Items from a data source
+ + +
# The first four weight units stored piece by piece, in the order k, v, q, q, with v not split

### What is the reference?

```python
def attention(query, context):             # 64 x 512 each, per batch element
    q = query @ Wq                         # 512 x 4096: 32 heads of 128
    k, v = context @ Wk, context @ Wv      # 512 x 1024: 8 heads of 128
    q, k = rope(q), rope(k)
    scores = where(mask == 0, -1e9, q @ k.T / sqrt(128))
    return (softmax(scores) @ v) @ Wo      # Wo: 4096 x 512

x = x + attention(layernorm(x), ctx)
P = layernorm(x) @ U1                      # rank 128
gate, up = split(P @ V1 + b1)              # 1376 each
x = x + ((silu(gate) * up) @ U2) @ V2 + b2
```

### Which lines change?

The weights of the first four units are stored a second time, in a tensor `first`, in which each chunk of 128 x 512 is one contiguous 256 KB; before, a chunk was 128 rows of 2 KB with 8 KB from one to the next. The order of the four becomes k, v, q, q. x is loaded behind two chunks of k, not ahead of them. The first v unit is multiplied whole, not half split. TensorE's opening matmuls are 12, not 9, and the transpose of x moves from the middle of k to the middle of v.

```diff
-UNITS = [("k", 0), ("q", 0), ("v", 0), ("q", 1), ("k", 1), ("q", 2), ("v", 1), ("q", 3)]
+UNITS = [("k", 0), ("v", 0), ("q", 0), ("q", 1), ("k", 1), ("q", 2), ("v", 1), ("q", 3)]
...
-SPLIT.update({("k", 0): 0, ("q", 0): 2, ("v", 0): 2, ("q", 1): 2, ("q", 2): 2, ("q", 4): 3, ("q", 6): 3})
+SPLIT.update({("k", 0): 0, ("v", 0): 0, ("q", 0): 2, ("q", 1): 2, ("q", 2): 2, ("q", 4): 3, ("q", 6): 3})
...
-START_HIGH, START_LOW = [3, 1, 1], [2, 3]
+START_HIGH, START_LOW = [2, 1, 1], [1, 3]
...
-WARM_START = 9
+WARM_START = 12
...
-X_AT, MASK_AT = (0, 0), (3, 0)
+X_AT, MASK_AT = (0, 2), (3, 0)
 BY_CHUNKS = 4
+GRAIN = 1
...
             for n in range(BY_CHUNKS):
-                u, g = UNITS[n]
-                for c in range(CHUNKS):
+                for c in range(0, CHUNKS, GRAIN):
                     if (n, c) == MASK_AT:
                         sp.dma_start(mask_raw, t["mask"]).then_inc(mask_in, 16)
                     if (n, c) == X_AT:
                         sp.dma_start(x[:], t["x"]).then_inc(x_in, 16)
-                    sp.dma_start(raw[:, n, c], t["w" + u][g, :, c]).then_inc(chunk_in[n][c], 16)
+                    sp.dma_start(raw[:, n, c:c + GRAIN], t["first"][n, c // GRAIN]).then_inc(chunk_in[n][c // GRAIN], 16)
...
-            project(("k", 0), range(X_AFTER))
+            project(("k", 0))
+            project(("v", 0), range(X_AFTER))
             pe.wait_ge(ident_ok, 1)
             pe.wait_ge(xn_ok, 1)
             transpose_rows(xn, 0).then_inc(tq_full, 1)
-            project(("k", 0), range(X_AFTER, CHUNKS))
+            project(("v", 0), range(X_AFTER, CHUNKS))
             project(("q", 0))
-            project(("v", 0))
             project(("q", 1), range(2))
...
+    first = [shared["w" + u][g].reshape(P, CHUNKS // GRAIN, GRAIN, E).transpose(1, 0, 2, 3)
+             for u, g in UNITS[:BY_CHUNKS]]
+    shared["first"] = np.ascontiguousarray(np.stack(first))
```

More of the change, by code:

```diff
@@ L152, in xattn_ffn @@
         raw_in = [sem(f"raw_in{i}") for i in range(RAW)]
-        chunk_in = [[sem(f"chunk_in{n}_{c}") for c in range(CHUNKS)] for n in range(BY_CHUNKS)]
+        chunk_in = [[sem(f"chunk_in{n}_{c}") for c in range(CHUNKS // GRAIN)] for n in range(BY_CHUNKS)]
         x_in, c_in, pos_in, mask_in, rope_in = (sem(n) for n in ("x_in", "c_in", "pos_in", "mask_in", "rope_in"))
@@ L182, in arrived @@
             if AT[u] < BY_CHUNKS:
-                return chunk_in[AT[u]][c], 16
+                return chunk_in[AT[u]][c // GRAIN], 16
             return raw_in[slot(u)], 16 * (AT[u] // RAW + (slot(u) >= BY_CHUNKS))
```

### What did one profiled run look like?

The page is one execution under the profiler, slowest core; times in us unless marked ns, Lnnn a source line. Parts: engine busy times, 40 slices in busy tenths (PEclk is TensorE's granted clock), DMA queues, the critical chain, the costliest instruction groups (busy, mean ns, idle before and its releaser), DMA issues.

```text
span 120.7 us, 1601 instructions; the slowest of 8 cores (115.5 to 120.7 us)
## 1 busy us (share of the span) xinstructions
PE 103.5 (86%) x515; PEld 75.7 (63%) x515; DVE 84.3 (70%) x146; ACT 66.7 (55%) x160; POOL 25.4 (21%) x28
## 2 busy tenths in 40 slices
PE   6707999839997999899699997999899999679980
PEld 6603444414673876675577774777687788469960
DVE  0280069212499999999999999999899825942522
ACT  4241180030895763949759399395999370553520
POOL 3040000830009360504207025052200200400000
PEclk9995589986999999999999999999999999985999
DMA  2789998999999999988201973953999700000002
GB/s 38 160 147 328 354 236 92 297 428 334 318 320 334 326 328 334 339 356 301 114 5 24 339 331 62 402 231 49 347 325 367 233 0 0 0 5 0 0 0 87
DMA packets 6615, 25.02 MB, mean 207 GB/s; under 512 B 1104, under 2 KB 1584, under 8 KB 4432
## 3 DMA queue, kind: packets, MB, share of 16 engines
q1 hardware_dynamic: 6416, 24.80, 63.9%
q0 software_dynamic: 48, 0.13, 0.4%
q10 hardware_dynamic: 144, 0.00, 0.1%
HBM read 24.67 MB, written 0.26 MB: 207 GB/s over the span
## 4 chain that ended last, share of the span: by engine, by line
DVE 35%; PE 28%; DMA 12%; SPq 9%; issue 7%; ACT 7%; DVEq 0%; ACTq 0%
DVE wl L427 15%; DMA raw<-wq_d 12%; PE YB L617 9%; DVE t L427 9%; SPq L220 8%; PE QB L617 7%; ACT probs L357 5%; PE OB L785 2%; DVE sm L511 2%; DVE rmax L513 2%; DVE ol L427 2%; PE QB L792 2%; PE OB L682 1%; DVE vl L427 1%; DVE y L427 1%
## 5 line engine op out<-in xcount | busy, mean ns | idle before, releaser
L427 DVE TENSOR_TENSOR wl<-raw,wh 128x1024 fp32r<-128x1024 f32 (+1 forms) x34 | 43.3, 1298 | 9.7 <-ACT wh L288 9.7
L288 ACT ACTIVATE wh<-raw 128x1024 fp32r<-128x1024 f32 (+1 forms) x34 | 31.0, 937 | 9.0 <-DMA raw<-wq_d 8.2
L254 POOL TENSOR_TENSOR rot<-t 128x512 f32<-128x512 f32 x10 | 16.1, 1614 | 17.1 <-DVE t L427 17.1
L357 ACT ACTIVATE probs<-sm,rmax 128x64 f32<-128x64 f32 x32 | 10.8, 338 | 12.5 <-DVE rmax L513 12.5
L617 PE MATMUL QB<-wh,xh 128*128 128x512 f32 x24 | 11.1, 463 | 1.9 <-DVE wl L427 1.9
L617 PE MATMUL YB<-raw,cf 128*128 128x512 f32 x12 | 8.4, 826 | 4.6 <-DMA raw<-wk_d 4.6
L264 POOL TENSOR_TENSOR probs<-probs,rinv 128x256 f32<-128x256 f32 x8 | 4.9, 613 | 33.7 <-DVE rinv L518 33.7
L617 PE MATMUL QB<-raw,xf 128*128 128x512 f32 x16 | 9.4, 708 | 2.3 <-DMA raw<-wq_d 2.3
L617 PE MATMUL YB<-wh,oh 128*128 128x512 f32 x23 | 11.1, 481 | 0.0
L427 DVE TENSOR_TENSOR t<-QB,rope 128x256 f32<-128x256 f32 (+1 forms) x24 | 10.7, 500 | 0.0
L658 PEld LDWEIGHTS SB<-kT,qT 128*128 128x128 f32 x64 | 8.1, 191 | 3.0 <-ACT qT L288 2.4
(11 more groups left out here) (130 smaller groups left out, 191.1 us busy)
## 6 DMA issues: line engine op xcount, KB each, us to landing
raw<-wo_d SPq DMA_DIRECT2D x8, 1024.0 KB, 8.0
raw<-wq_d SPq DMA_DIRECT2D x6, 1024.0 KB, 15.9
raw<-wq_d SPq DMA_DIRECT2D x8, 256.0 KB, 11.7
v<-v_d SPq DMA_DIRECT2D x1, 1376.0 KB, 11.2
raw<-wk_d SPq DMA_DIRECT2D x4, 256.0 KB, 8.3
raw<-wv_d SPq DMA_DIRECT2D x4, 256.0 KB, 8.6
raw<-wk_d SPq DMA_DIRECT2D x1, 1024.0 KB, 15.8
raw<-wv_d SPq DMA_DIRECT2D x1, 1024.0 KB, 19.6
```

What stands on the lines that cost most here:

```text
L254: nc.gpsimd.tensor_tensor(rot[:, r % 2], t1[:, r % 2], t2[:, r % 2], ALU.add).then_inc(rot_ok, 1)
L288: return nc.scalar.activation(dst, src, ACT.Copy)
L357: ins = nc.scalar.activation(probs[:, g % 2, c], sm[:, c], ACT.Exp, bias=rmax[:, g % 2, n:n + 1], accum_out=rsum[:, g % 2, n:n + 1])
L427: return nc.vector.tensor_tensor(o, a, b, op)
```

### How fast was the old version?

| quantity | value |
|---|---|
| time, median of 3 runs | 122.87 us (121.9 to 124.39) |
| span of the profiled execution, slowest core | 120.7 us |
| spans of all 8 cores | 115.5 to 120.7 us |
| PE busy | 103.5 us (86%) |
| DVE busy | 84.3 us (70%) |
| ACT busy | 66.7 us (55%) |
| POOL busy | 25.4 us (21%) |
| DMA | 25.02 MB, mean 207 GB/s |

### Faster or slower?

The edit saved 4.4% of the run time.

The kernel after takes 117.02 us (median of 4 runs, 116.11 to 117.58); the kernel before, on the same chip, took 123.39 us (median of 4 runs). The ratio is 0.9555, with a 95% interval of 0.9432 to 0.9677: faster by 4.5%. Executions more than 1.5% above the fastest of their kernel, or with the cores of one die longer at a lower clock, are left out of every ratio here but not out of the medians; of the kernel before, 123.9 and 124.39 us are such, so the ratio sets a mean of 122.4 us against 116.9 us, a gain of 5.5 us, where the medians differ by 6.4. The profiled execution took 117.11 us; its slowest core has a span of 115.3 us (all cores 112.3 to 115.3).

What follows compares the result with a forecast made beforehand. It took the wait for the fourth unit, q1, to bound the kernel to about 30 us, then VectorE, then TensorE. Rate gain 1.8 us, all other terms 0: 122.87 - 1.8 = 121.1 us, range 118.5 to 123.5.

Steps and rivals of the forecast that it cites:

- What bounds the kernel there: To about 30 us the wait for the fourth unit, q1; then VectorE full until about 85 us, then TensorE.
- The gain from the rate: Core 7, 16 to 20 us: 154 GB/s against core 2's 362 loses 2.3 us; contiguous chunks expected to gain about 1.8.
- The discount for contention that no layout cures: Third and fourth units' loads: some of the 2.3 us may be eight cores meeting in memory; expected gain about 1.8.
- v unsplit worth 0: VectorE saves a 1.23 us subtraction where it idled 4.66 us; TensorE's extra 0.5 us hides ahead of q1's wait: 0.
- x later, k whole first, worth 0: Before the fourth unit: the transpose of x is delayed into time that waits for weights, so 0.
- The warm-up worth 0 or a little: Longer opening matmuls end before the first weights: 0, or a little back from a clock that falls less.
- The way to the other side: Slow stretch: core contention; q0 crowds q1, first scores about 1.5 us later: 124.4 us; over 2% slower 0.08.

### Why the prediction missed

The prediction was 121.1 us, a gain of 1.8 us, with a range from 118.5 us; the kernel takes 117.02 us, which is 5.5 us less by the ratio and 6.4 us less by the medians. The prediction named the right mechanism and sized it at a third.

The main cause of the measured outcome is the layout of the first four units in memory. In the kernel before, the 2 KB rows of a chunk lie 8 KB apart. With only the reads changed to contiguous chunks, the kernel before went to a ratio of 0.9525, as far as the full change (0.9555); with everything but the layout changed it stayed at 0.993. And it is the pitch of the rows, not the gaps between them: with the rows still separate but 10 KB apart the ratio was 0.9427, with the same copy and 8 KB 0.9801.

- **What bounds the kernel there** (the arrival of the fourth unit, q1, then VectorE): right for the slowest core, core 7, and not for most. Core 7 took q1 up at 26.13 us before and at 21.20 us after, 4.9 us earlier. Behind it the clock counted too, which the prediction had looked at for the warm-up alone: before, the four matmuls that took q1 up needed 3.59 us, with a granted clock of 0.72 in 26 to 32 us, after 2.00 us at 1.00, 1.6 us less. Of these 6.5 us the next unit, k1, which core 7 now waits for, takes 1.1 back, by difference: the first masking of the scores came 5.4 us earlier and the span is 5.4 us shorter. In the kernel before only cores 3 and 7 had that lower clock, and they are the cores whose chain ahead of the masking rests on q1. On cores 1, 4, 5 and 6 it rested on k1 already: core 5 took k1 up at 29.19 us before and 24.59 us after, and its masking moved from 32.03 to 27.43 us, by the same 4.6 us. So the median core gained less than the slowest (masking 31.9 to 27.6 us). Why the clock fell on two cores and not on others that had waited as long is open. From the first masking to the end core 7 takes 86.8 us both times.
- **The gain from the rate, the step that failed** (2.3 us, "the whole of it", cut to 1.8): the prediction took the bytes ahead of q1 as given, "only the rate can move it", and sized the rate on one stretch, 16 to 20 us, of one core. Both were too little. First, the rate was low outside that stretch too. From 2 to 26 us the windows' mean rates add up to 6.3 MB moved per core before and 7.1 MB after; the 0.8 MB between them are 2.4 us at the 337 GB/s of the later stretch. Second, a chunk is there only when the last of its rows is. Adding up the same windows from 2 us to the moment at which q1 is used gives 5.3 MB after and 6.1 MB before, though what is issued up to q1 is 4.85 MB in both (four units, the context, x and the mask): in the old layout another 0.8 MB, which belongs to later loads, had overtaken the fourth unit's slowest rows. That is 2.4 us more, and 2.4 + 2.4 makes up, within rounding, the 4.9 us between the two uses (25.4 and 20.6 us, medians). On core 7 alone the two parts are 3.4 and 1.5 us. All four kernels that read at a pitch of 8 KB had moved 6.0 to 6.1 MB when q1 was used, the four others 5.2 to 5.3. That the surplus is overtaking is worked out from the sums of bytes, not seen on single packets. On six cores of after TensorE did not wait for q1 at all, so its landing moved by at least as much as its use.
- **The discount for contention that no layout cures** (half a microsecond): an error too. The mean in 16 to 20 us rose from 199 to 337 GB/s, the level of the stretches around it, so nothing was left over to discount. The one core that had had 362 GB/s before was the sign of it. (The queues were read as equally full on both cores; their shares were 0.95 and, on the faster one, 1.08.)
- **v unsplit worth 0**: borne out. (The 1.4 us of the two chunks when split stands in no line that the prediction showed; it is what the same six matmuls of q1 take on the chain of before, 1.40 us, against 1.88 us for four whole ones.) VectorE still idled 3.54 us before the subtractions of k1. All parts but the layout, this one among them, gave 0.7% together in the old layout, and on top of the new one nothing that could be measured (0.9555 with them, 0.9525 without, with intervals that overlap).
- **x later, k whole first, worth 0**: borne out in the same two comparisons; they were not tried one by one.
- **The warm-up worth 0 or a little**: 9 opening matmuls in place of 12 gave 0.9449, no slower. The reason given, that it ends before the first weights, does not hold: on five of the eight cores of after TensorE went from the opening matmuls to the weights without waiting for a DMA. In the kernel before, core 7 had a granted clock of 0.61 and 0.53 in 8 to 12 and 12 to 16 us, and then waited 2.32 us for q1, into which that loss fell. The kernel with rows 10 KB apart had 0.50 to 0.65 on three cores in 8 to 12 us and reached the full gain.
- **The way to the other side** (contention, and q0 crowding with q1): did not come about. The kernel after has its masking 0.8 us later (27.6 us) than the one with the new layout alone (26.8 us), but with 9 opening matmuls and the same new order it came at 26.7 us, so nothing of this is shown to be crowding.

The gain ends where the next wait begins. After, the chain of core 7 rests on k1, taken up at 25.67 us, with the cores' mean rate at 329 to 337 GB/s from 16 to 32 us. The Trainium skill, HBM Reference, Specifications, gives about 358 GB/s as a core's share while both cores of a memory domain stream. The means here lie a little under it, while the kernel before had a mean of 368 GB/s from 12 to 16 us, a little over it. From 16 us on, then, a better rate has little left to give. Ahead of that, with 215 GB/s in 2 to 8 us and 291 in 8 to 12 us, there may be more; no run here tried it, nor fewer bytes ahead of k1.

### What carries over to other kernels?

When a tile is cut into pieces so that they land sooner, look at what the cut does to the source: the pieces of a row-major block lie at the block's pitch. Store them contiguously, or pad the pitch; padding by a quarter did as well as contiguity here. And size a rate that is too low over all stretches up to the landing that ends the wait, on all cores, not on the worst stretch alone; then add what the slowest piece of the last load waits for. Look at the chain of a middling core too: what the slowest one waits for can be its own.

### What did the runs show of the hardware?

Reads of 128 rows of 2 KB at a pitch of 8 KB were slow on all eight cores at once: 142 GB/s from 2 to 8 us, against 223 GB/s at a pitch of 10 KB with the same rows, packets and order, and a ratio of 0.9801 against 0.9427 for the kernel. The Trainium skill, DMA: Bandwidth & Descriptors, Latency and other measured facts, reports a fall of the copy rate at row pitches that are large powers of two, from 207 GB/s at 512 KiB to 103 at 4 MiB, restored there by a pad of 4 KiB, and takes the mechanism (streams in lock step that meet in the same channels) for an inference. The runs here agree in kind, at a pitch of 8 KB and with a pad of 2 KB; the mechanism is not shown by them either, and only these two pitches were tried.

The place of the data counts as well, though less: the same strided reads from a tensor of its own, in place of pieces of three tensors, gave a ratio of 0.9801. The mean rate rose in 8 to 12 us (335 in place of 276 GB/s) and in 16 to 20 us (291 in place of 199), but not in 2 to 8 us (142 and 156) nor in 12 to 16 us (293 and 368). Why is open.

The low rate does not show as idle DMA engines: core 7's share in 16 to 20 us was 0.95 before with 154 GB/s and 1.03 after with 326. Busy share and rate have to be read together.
+ + +
Task brief
Your answer should be all lines from the data that contain "opening".

Exercise output
The weights of the first four units are stored a second time, in a tensor `first`, in which each chunk of 128 x 512 is one contiguous 256 KB; before, a chunk was 128 rows of 2 KB with 8 KB from one to the next. The order of the four becomes k, v, q, q. x is loaded behind two chunks of k, not ahead of them. The first v unit is multiplied whole, not half split. TensorE's opening matmuls are 12, not 9, and the transpose of x moves from the middle of k to the middle of v.
- The warm-up worth 0 or a little: Longer opening matmuls end before the first weights: 0, or a little back from a clock that falls less.
- **The warm-up worth 0 or a little**: 9 opening matmuls in place of 12 gave 0.9449, no slower. The reason given, that it ends before the first weights, does not hold: on five of the eight cores of after TensorE went from the opening matmuls to the weights without waiting for a DMA. In the kernel before, core 7 had a granted clock of 0.61 and 0.53 in 8 to 12 and 12 to 16 us, and then waited 2.32 us for q1, into which that loss fell. The kernel with rows 10 KB apart had 0.50 to 0.65 on three cores in 8 to 12 us and reached the full gain.
- **The way to the other side** (contention, and q0 crowding with q1): did not come about. The kernel after has its masking 0.8 us later (27.6 us) than the one with the new layout alone (26.8 us), but with 9 opening matmuls and the same new order it came at 26.7 us, so nothing of this is shown to be crowding.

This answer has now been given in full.